§ **YOUR INSTRUCTIONS**:
Every line of the records below that holds the word "SyncWait" should be copied out.

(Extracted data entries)

========================================================================

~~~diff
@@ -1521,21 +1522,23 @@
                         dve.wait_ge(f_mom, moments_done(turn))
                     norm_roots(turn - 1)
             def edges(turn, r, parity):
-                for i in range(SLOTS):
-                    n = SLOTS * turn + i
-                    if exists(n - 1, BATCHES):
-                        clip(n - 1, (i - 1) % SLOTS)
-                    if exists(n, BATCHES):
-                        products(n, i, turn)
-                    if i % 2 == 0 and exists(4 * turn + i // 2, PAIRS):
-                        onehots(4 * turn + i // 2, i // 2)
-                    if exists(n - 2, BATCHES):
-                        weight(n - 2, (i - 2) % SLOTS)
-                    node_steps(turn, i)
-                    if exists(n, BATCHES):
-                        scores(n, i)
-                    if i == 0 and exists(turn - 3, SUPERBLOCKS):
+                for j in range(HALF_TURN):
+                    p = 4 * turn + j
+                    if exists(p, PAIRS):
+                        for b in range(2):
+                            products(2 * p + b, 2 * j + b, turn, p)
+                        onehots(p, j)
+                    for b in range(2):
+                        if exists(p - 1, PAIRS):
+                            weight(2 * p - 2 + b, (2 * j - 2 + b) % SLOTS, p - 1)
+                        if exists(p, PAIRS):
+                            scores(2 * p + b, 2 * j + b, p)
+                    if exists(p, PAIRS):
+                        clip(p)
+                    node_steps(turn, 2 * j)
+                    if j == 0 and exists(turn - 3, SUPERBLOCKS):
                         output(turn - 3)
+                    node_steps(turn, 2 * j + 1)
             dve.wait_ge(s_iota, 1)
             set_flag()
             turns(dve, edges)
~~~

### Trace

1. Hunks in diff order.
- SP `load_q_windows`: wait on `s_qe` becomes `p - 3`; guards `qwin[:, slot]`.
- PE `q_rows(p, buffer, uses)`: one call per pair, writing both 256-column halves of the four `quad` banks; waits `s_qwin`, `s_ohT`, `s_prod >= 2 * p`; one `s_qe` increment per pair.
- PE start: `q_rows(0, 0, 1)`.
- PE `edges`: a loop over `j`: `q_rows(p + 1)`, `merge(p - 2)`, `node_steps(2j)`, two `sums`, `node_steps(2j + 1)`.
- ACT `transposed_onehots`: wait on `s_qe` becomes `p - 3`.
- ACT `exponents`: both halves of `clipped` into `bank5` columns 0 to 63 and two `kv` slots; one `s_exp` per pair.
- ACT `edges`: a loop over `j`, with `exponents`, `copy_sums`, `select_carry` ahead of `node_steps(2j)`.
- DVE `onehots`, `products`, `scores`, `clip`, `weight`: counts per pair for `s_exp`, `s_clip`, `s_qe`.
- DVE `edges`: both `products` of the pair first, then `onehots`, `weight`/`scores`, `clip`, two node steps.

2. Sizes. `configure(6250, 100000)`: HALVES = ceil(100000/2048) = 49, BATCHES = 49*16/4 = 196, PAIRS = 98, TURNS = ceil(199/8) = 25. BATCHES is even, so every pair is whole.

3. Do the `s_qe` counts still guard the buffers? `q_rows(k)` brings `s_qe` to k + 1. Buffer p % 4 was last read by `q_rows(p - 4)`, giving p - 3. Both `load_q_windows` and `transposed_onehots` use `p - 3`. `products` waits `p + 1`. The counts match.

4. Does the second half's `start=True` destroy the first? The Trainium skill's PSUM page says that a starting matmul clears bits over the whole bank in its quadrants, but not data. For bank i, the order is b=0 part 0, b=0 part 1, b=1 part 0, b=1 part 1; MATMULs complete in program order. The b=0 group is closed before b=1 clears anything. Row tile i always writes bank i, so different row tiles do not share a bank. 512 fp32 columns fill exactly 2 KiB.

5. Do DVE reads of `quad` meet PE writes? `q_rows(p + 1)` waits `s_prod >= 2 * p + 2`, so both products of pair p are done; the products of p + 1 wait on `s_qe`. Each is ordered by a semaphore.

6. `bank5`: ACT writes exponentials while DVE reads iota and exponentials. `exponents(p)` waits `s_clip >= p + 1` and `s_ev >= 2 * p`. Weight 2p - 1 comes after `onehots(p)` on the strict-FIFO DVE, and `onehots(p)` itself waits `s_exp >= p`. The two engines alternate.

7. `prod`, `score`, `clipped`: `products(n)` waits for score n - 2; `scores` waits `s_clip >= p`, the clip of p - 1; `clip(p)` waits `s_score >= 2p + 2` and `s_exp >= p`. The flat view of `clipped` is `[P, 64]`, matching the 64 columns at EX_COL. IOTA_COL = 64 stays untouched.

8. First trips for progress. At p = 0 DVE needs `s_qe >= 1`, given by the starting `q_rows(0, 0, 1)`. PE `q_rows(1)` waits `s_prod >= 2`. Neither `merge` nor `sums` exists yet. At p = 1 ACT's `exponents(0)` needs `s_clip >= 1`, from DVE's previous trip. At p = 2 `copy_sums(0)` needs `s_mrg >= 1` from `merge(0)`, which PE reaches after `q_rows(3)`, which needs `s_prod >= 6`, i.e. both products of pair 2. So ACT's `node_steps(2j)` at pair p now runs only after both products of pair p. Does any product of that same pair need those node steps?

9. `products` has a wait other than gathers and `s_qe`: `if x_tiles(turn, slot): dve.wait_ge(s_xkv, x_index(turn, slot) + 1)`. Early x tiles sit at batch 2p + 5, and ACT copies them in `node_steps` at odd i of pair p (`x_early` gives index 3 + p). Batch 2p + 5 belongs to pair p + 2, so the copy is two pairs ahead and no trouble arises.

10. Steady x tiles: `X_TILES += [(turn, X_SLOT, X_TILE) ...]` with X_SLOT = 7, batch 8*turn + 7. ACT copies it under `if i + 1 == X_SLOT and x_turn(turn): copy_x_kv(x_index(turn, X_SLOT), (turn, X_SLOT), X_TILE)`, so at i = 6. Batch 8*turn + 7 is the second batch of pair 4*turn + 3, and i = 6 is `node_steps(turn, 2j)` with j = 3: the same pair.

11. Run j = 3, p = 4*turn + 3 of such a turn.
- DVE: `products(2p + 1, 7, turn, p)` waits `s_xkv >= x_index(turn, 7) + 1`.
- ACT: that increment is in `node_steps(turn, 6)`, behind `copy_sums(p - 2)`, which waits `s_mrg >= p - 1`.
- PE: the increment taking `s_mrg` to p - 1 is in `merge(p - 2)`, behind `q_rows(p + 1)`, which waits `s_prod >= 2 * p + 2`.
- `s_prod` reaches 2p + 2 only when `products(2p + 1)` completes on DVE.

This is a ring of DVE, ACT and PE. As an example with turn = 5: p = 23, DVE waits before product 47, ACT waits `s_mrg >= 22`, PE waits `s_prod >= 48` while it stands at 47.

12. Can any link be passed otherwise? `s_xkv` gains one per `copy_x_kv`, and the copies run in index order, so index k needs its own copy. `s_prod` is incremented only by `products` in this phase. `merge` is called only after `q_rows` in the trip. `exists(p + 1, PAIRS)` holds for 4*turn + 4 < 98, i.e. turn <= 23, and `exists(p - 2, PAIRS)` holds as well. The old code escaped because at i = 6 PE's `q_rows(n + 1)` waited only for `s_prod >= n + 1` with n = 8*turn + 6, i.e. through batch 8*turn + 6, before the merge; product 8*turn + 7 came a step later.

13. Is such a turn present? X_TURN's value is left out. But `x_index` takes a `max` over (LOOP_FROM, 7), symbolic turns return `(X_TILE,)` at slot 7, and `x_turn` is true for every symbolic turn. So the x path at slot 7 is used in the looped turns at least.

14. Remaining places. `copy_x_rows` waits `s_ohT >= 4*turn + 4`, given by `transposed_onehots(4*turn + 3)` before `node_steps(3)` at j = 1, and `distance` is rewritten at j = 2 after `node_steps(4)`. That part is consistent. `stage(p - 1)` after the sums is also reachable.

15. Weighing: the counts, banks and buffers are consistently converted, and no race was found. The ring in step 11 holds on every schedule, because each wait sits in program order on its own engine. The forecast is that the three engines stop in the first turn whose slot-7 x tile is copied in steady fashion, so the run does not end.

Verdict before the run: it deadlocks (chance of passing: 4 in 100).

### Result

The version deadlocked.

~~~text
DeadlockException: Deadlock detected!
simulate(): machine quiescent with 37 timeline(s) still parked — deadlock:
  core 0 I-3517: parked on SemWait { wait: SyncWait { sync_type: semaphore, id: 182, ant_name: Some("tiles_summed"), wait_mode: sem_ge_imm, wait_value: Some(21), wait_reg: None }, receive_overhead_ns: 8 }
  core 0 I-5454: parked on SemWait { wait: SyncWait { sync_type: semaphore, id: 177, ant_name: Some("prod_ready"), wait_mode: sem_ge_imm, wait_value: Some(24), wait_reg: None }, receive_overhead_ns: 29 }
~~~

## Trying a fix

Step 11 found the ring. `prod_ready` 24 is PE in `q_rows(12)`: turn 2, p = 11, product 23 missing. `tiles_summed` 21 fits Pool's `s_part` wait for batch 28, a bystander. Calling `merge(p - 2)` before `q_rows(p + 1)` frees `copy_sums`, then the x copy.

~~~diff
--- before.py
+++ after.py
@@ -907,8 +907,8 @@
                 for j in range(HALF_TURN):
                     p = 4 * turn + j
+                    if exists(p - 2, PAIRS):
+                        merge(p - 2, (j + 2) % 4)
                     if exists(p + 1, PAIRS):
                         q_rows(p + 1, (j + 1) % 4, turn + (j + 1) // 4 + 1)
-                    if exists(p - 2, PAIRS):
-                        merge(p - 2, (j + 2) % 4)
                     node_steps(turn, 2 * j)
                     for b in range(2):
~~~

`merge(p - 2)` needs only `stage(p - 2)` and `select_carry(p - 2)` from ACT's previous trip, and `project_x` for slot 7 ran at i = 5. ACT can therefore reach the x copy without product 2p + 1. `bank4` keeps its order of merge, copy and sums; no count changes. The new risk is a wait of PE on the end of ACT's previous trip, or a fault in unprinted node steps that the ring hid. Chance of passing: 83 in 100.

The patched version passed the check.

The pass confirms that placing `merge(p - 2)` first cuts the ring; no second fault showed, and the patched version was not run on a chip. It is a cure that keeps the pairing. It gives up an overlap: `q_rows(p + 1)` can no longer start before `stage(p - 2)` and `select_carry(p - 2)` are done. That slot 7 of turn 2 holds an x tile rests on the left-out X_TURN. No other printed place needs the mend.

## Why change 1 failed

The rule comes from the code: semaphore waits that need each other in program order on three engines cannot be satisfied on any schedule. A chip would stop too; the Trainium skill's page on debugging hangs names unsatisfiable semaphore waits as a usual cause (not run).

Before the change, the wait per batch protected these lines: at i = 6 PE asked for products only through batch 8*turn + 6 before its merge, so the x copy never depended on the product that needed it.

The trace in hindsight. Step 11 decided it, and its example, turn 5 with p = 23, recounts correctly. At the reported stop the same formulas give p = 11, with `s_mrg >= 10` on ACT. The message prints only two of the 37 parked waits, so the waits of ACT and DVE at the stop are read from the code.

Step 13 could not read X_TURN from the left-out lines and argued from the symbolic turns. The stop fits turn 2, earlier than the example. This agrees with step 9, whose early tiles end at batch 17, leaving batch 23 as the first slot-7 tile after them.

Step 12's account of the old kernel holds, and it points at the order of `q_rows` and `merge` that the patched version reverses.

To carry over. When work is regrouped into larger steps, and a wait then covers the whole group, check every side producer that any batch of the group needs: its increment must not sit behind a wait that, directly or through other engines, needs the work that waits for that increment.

========================================================================

§ **OUTPUT OF THE TASK**:
  core 0 I-3517: parked on SemWait { wait: SyncWait { sync_type: semaphore, id: 182, ant_name: Some("tiles_summed"), wait_mode: sem_ge_imm, wait_value: Some(21), wait_reg: None }, receive_overhead_ns: 8 }
  core 0 I-5454: parked on SemWait { wait: SyncWait { sync_type: semaphore, id: 177, ant_name: Some("prod_ready"), wait_mode: sem_ge_imm, wait_value: Some(24), wait_reg: None }, receive_overhead_ns: 29 }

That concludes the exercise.